_EXERCISE DIRECTIONS_. Find the line containing "the profile |" in the records below. Copy exactly that line and each one after it, ending at the line containing "-35.4 | -37.2 |", and nothing more.

_DATASET_.
○ ○ ○

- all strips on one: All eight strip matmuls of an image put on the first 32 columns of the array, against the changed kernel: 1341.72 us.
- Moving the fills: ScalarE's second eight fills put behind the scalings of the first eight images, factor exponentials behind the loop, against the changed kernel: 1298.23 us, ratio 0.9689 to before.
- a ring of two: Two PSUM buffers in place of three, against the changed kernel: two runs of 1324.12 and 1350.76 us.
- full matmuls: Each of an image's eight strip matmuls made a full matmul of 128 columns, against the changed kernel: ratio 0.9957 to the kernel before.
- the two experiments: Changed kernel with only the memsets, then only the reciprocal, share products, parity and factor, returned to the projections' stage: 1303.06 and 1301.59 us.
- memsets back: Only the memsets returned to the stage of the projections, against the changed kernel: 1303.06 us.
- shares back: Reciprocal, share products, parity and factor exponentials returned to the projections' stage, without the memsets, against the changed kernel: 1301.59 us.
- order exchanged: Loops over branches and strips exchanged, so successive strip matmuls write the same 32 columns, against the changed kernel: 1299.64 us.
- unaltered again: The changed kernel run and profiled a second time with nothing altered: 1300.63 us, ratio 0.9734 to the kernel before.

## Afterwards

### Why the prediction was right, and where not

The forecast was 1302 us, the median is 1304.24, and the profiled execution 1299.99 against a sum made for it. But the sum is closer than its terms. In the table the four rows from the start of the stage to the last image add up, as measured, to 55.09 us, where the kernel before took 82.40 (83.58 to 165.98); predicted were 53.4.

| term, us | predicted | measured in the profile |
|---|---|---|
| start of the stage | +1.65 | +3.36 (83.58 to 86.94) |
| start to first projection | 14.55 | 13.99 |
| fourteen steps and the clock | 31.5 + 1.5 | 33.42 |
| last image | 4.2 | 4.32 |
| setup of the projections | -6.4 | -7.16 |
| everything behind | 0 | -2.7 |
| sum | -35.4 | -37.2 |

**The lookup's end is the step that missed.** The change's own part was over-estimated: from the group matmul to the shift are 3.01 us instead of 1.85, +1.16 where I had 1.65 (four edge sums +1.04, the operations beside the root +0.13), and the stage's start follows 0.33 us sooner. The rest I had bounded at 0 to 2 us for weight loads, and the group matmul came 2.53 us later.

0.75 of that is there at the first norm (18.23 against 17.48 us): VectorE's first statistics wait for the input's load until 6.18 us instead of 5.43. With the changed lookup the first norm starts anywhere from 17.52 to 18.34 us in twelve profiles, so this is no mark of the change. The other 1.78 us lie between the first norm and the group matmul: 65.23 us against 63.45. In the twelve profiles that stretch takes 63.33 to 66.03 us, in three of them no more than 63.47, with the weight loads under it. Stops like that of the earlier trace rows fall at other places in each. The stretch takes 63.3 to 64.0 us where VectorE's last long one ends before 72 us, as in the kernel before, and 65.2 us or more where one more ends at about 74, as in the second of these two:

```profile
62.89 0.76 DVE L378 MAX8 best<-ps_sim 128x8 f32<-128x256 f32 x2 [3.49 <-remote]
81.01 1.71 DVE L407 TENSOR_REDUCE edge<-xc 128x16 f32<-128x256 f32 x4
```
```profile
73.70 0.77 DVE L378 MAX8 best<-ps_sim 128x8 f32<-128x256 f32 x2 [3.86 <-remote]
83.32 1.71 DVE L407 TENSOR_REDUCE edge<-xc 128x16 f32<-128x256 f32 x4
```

○ ○ ○

_RESPONSE TO THE TASK_.
| term, us | predicted | measured in the profile |
|---|---|---|
| start of the stage | +1.65 | +3.36 (83.58 to 86.94) |
| start to first projection | 14.55 | 13.99 |
| fourteen steps and the clock | 31.5 + 1.5 | 33.42 |
| last image | 4.2 | 4.32 |
| setup of the projections | -6.4 | -7.16 |
| everything behind | 0 | -2.7 |
| sum | -35.4 | -37.2 |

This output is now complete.